On the supply side immigrants contribute their labour and any savings and assets they bring with them. Obviously, richer immigrants have more assets, but even this is dwarfed by immigrants' contribution through their labour. In this sense they "take" jobs, but the report says that, on balance, they create more jobs than they take. Thus, cutting immigration today would actually increase the unemployment rate slightly.
However, anti-immigration lobbies point to the higher unemployment rates suffered by recent immigrants especially those from non-English speaking backgrounds and refugees from wars or countries in severe economic crisis, as "proof" that cutting immigration can reduce unemployment.
Superficially, this argument appears to make sense, but it doesn't. Unemployed immigrants add to demand and create jobs (for others), even if they come with few assets and require social security support – which they may be denied under new discriminatory laws which ban most immigrants from receiving social security payments for their first two years in Australia.
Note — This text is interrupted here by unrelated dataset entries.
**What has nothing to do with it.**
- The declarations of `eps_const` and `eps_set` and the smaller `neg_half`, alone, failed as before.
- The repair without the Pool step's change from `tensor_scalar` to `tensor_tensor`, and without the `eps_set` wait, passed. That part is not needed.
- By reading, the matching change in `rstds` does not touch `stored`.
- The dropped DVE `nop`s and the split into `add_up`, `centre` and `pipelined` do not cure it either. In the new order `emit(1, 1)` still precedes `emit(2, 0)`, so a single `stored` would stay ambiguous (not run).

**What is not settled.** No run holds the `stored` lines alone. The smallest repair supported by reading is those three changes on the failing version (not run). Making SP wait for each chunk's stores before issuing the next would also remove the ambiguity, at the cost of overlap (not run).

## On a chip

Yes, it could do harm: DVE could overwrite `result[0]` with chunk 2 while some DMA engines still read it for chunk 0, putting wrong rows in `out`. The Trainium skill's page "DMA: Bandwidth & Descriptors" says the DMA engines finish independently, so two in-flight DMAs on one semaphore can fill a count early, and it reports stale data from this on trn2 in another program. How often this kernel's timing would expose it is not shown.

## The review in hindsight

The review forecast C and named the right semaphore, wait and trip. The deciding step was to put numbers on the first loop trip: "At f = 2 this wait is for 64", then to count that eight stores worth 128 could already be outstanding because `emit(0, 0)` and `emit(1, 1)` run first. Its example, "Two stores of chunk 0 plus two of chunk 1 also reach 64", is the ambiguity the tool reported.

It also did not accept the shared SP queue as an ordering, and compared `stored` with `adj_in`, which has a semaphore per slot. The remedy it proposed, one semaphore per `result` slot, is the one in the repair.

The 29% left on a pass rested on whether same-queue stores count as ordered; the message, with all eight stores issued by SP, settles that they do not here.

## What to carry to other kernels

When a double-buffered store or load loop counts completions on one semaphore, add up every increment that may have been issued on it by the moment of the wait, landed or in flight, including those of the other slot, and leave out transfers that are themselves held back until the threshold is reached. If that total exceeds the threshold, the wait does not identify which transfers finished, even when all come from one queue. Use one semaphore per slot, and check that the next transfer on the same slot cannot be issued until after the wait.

The studies found that on the whole, the initial cost to government from immigration (for social security, health and other services) is more than repaid in taxes collected from immigrants. Indeed, Australian governments "save" by escaping the cost of bringing up and educating immigrants who arrive as adults.
Coalition government cuts to the social security entitlements of recent immigrants and to special migrant education programs only worsen the plight of some of the main victims of unemployment. The cuts prolong their unemployment while giving credibility to the myth that immigration causes unemployment. The previous Labor government also encouraged anti-immigration sentiments by cutting immigration quotas, attacking the rights of refugees and reducing the rights of recent migrants.
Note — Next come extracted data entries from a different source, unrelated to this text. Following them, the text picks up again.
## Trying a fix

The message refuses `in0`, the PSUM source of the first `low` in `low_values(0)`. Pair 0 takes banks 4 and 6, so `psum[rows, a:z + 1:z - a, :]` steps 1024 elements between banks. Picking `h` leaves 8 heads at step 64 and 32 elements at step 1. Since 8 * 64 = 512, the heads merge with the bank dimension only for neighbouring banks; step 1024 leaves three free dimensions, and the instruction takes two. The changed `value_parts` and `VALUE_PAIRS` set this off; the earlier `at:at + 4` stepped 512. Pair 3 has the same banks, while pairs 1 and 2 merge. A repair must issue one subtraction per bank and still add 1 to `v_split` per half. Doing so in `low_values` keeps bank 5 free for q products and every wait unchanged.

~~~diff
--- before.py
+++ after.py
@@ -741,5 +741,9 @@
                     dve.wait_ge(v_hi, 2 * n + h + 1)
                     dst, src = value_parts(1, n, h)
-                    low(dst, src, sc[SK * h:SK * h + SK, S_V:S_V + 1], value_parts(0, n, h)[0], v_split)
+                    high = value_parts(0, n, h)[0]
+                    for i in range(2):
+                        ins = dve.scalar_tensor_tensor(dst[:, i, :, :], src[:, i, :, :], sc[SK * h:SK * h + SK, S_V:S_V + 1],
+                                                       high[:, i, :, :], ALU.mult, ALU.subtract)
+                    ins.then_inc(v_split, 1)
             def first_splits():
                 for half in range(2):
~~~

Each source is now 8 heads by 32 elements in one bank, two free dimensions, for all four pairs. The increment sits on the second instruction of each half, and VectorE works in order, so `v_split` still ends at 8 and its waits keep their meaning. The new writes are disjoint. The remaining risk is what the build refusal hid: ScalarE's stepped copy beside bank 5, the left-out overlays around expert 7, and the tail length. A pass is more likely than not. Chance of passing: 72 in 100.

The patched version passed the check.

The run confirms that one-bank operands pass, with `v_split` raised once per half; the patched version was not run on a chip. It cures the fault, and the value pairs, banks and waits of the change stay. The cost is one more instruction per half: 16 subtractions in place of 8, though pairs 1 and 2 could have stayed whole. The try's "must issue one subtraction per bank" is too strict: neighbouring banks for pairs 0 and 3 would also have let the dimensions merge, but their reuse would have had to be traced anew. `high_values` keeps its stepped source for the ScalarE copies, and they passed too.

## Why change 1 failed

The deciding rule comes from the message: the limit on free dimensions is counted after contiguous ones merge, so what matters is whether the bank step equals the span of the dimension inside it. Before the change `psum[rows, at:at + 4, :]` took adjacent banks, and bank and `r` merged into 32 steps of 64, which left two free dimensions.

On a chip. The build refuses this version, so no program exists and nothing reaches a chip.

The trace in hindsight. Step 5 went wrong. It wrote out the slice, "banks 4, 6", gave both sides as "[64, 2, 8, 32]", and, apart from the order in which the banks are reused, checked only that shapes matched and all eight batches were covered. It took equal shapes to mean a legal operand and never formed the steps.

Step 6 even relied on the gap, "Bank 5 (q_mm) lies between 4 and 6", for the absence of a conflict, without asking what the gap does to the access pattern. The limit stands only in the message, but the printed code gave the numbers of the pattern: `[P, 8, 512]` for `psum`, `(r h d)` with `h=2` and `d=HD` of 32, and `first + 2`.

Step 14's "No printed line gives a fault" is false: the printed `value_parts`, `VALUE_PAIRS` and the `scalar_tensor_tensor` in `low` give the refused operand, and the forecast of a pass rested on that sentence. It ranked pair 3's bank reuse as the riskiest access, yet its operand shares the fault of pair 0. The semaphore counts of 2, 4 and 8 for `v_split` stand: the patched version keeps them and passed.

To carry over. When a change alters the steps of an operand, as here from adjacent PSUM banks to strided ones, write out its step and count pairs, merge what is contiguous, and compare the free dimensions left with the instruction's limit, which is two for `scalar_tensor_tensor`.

So if immigration is not the cause of growing unemployment, it must be asked, what is?
Summary
Boyle (1998) argues that here is no evidence to support the belief that immigration is the cause of an increasing unemployment rate. In fact, quite the contrary to this, migrants contribute in positive ways to the economy through supply and demand. This claim is supported by studies done by the Federal Bureau of Immigration, Multicultural and Population research. While anti-immigration lobby groups cite evidence of high unemployment rates amongst particular groups of migrants as proof that immigration is causing unemployment, Boyle claims that this is misleading. He says such evidence ignores the fact that studies have shown that migrants generally more than repay any initial government assistance through payment of taxes and that even the unemployed create demand. Moreover, government cuts in assistance to migrants only exacerbate this situation possibly increasing the length of periods of unemployment and adding to the myth that migrants cause unemployment.